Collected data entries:
= Beginning of Section =

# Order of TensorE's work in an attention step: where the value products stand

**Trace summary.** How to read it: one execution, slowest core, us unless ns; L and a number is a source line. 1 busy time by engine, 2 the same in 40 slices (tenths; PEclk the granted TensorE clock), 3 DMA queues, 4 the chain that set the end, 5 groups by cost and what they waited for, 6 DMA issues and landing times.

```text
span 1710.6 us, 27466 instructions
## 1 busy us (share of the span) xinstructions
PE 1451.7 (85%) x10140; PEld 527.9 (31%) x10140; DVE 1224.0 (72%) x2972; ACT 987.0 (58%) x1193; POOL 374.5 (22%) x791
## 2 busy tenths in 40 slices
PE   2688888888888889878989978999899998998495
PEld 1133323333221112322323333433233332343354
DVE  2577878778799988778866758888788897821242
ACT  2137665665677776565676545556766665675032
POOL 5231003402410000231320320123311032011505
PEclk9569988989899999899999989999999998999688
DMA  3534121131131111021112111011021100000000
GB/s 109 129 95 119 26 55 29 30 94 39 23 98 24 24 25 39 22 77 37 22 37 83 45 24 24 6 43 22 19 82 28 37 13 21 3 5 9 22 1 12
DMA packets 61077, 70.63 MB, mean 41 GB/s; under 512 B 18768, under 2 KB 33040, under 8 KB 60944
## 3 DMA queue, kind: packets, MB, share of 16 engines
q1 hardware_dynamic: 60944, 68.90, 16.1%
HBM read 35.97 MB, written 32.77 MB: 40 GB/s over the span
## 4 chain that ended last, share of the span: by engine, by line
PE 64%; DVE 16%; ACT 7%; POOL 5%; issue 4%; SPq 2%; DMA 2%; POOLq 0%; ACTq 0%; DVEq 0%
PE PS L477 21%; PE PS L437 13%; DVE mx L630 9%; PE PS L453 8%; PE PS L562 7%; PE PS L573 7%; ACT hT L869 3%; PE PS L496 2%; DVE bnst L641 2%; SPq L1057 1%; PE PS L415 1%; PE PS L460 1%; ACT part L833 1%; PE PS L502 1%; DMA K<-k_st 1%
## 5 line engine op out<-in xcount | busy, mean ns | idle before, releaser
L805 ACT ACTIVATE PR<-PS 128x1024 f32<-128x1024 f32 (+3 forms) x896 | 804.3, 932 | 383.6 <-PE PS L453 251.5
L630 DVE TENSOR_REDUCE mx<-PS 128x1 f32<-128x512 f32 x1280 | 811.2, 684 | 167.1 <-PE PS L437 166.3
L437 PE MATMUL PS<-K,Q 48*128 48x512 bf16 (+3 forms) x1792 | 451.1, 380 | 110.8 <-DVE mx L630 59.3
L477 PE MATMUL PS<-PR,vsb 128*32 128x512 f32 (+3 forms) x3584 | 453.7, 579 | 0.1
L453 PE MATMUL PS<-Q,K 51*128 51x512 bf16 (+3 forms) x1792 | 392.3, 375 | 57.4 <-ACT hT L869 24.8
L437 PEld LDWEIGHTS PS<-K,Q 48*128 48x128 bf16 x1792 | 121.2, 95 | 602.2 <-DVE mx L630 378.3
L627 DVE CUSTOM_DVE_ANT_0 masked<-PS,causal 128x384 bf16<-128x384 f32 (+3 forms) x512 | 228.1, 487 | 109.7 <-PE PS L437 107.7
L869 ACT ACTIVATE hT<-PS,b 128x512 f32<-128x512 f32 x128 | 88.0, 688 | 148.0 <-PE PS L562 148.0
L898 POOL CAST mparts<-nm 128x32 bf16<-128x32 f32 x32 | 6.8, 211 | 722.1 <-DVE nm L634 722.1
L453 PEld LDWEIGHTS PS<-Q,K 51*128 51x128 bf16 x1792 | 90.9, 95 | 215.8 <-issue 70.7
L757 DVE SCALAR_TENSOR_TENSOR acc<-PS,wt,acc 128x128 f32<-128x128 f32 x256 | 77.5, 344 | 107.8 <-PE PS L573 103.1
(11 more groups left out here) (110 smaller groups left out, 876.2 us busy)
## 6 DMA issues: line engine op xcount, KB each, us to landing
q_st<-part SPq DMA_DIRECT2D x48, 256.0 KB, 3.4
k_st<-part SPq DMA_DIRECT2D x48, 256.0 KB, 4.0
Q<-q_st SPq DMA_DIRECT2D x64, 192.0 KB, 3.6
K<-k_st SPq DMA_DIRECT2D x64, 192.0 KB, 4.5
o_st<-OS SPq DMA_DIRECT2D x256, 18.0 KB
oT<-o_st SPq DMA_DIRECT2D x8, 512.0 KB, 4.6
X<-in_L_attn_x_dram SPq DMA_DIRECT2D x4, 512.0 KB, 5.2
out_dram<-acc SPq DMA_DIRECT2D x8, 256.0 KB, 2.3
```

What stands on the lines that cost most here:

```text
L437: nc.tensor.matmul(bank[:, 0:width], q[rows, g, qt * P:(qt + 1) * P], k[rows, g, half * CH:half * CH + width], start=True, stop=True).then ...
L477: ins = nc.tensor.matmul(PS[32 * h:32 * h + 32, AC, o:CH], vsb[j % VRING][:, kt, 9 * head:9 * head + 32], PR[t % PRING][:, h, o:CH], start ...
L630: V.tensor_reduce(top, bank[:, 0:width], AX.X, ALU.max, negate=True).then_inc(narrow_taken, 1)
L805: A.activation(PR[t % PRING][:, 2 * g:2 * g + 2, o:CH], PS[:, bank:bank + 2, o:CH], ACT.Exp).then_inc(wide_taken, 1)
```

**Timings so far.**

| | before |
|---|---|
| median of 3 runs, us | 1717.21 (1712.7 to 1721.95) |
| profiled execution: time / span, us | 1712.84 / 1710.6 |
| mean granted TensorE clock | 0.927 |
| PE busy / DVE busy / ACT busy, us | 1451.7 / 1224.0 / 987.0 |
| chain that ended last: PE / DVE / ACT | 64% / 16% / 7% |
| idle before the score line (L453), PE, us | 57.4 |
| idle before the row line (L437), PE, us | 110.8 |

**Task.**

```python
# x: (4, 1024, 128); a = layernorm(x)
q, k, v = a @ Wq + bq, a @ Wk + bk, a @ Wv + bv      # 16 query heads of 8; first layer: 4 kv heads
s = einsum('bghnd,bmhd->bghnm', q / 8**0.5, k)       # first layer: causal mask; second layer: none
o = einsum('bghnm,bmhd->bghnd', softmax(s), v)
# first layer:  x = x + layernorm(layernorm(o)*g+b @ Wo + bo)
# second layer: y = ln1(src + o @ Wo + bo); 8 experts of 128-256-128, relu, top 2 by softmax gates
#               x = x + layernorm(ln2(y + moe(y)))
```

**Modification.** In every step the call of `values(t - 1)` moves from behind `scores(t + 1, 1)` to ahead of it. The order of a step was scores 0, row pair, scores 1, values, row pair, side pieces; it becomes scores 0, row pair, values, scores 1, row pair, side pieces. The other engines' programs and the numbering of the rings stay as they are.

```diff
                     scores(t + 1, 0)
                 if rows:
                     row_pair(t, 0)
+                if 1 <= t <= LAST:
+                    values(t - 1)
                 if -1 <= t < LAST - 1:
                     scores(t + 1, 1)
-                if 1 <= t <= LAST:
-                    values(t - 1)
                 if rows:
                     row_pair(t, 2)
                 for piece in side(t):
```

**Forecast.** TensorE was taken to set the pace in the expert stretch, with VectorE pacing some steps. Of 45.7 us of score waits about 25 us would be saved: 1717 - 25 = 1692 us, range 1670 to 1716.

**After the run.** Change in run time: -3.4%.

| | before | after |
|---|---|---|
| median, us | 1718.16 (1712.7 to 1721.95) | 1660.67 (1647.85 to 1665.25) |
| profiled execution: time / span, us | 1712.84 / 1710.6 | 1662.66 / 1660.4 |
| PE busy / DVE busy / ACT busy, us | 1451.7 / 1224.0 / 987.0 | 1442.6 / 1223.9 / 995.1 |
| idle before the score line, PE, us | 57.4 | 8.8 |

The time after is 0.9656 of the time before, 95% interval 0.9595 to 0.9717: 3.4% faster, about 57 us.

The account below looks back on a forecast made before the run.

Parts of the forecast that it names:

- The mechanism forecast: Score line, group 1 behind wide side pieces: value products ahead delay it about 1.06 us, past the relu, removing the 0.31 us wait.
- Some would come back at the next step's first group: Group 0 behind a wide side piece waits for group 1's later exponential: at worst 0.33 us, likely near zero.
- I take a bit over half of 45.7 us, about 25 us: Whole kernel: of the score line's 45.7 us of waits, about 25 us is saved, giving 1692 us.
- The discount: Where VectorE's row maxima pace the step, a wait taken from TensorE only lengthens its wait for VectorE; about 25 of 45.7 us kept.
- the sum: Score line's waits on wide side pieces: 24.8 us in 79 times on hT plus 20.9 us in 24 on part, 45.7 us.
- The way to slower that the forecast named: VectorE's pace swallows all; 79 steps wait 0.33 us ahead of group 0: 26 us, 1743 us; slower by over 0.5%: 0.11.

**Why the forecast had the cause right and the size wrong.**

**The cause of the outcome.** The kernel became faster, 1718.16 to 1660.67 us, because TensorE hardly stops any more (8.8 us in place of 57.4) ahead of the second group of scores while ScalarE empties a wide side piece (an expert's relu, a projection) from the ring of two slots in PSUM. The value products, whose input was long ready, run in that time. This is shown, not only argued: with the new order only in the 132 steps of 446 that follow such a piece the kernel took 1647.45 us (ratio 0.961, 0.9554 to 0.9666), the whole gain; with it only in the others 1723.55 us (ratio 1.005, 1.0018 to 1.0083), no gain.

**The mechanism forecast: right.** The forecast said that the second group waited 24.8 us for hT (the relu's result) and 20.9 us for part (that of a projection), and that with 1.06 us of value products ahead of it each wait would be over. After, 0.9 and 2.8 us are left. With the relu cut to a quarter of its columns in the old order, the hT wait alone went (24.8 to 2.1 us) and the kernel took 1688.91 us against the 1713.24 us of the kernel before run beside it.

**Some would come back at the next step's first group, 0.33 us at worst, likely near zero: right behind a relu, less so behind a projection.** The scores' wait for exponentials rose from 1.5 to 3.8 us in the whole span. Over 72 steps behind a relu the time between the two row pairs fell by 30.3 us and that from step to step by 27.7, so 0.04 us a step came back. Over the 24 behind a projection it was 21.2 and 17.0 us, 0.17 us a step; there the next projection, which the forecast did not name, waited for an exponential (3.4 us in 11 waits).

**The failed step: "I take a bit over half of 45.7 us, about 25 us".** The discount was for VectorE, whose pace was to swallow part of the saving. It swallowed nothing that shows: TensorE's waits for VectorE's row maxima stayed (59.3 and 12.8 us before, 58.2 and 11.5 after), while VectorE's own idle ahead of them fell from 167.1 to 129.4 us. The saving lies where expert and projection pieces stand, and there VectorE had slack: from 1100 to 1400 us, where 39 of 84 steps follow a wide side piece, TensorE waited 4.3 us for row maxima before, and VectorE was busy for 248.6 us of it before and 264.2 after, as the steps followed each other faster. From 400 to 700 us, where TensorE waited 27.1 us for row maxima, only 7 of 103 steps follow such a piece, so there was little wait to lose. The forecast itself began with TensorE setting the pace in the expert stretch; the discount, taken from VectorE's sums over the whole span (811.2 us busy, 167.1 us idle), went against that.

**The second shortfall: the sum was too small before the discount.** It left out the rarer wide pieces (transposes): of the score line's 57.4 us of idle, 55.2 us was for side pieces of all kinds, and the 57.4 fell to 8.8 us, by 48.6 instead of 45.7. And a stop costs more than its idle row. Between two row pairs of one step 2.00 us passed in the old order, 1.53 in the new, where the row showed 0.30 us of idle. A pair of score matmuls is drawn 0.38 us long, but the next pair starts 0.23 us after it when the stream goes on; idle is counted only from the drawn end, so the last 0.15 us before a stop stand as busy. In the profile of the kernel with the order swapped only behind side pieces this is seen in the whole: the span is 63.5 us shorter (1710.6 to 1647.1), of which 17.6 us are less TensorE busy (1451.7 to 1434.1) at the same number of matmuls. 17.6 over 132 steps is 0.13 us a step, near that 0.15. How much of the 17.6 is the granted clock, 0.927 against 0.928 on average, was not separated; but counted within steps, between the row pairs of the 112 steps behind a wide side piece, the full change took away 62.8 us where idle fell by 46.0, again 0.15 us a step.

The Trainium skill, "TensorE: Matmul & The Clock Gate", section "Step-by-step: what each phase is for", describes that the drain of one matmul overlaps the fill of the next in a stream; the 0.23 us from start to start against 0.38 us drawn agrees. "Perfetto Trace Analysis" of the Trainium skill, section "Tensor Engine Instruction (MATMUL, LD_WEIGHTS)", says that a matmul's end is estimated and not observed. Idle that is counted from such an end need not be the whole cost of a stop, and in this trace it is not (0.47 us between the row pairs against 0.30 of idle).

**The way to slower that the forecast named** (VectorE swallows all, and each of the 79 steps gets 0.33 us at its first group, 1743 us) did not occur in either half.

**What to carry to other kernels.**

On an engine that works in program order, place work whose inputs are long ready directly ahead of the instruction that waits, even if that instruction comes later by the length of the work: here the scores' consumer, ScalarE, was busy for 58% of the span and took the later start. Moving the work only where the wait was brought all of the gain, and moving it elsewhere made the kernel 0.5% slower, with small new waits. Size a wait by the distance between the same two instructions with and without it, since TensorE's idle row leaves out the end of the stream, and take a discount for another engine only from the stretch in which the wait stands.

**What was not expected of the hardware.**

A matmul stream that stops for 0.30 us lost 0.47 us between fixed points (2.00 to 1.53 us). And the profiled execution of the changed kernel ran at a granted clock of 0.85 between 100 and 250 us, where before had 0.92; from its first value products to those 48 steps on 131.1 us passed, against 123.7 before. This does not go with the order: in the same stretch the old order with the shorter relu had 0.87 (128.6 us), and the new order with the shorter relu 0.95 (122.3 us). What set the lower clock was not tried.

= End of Section =

YOUR ASSIGNMENT:
Using only the data above, copy out the lines that include the word "named".

WRITTEN SOLUTION:
- The way to slower that the forecast named: VectorE's pace swallows all; 79 steps wait 0.33 us ahead of group 0: 26 us, 1743 us; slower by over 0.5%: 0.11.
**The way to slower that the forecast named** (VectorE swallows all, and each of the 79 steps gets 0.33 us at its first group, 1743 us) did not occur in either half.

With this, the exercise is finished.